Hey folks,
I've been reading a couple of old forum posts and blog entries from people wondering about "breaks from IT" (in some cases at the start of a career) and "switching to IT" (somewhat later in a career) and it's sparked off some thought (result!) about a kind of pet peeve of mine.
Job titles.
I've had quite a lot of jobs over the last 12 or so years, and more job titles than I can shake a stick at. I've been, from memory:
- Technical Support Operative
- Technical Support Team Leader
- Contractor (descriptive, huh!)
- Network Administrator
- Database Administrator
- Consultant Developer
- Systems Architect
- Database Architect
- Developer (New Technologies)
- Developer (Legacy Systems)
- Manager - Special Projects
- Project Manager
- Business Application Development Manager (my boss and I thought "BAD Manager" was funny)
- IT Manager
- IS Manager
- IT & IS Director
- Senior Systems Analyst
...and there's probably others I've forgotten about. 6 of those were at the same company, and some other companies have managed 2 or 3 each. And yet, despite having had all these job titles myself, I still don't really have any idea what someone who presents a business card with their IT job title on it actually does.
Moreover, my current employer is a relatively small company - we have 14 staff - and yet grosses a reasonable amount (c. £2m/year). We have two IT people, and we do literally everything from writing our upcoming customer portal to interfacing with suppliers I actually thought had died out before I was born (remember XMODEM?!), to plugging in new computers, ordering LAN and WAN connections, configuring routers, switches and hubs... you name it, right down to ordering laser toner cartridges. There's a running joke in the office that if it has a plug on it, it's our responsibility. If it doesn't have a plug on it, it's our responsibility to put one on it. My current title is "Senior Systems Analyst" - I think largely because they had no idea what to call me when I started. And yet I do more, and have more managerial and budgetary control of deadlines, projects, contractors, consultants etc than I did while in charge of development for a Fortune 500 company with 4500 staff.
Titles don't reflect what I do... but they've never really reflected what my staff do either. I've had DBA's who've been expected to know two or three programming language and spend 70% of their week developing. I've had developers who've been expected to administer AD forests, and Network Engineers who are expected to understand stack traces in applications.

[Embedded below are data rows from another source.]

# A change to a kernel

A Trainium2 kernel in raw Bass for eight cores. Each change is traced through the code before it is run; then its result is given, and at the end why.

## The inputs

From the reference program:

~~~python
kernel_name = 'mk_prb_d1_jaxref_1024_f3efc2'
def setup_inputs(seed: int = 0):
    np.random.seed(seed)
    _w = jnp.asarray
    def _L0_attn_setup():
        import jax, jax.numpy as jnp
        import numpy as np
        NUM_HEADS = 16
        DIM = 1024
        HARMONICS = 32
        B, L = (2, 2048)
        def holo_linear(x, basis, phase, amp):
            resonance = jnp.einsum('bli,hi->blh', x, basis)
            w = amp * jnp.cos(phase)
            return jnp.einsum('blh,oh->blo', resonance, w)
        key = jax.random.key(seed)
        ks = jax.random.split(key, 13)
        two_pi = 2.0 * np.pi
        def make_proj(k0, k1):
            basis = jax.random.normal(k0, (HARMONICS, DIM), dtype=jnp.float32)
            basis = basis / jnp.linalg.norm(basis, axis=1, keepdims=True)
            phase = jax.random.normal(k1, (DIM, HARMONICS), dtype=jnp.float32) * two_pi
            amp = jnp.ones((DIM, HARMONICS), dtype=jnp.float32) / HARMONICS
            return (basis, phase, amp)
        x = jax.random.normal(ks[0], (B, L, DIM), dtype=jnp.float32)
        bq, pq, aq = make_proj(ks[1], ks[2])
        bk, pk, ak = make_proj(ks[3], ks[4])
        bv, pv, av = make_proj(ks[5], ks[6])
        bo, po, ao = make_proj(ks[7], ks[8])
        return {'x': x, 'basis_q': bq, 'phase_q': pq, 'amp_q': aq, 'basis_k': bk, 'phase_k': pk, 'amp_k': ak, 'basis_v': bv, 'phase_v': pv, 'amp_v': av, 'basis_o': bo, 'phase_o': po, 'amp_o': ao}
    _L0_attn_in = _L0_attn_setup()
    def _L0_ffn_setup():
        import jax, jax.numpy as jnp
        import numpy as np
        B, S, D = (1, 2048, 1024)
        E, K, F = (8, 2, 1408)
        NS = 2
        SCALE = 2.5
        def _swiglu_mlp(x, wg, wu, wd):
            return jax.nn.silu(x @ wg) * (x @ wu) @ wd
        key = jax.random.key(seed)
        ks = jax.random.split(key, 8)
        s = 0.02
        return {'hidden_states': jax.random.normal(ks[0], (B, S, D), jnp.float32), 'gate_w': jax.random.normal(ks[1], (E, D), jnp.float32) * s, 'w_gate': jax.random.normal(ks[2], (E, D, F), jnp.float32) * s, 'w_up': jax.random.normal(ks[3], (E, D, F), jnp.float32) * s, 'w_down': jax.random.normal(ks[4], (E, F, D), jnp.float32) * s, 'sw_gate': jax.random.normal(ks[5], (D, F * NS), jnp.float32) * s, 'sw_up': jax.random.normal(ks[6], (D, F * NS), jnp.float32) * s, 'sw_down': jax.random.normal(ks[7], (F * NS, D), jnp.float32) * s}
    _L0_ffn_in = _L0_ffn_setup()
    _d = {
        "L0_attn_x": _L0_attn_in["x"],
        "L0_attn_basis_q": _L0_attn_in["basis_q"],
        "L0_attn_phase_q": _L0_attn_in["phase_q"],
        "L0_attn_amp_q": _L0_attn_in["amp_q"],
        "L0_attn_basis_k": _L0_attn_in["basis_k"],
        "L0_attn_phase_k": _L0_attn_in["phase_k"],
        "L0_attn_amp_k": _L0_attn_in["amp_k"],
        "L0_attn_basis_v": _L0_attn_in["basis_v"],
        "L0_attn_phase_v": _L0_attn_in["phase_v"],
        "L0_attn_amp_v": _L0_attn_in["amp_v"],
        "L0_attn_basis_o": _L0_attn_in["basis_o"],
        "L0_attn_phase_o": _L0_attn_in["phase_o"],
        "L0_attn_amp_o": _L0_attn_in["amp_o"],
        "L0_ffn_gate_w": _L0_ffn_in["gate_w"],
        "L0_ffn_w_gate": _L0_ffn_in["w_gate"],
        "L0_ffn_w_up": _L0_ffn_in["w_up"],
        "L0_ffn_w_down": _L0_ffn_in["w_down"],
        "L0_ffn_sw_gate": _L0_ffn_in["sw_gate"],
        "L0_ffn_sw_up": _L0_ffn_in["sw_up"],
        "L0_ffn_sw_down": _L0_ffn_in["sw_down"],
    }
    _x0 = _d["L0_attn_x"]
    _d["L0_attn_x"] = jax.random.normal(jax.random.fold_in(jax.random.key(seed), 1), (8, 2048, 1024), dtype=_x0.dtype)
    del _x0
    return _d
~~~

It's a world gone crazy. :)
As a result, I've kind of reached a point where I don't even bother with them - my cards don't have a title on them, my email signature doesn't, and if asked for a job title now on web forms I generally answer "IT" and leave it at that.
So, here's my question:
What - if any - stock do you guys (and by that I include girls obviously!), as recruiters, employers and employees, put in a job title on a CV or resume? For example, two otherwise identical looking CV's land on your desk, but one candidate lists their job title as "Lead Software Developer" and the other as "Development Manager" - yet both, on the next line, say "Managed a team of 30 developers".